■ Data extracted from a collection
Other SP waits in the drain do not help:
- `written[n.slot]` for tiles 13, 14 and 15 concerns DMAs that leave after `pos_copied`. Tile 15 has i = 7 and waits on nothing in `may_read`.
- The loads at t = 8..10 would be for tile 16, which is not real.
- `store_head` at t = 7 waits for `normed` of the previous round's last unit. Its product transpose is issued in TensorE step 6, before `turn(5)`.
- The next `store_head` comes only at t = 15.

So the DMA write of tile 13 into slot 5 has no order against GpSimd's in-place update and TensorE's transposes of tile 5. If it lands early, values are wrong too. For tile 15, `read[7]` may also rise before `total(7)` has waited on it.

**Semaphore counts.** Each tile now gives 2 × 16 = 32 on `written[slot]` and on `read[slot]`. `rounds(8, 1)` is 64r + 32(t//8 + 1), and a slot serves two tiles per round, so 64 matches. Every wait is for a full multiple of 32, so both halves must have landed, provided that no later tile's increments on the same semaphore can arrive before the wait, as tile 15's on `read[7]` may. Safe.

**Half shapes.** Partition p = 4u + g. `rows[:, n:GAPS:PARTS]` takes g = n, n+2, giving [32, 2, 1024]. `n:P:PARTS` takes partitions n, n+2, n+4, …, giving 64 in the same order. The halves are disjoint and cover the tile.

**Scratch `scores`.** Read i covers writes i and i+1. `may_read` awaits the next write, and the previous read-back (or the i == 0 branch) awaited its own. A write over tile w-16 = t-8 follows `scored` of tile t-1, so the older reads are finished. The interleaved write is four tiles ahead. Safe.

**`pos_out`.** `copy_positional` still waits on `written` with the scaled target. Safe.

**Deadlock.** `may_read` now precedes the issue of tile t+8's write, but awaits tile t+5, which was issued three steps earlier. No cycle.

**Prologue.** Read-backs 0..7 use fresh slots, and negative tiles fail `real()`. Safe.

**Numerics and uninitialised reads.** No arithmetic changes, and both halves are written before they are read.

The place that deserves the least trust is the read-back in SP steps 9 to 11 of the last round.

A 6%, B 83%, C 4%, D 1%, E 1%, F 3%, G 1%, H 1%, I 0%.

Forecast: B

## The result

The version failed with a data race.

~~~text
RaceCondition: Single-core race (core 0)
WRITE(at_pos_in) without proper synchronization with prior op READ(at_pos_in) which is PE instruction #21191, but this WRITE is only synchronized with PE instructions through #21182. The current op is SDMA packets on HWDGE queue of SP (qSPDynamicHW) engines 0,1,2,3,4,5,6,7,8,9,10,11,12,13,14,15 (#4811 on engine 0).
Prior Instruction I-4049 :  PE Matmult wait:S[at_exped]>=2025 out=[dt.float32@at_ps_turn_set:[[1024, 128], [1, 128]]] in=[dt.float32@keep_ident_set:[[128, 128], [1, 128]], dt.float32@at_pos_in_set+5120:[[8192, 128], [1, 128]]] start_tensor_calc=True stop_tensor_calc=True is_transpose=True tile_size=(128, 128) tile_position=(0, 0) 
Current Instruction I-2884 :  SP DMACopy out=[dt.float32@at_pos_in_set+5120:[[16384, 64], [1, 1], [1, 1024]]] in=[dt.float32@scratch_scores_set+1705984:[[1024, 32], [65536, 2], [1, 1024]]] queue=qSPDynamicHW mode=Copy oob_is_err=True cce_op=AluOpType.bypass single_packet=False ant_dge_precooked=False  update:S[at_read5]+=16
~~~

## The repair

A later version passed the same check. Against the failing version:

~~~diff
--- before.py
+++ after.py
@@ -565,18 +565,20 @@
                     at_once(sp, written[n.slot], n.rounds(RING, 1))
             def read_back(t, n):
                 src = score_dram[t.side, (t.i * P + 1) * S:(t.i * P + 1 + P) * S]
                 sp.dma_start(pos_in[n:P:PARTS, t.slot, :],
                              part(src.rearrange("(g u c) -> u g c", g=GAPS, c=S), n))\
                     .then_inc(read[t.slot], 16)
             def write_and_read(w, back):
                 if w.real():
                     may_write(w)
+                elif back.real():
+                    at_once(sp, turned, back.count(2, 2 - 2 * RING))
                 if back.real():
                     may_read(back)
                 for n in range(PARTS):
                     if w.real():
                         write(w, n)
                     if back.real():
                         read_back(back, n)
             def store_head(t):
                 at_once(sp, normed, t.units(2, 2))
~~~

■ What the task asks
Every line from the one containing "- 2 * RING))" to the close of the records must be reproduced exactly. Include both ends and nothing more.

■ Problem solution
+                    at_once(sp, turned, back.count(2, 2 - 2 * RING))
                 if back.real():
                     may_read(back)
                 for n in range(PARTS):
                     if w.real():
                         write(w, n)
                     if back.real():
                         read_back(back, n)
             def store_head(t):
                 at_once(sp, normed, t.units(2, 2))
~~~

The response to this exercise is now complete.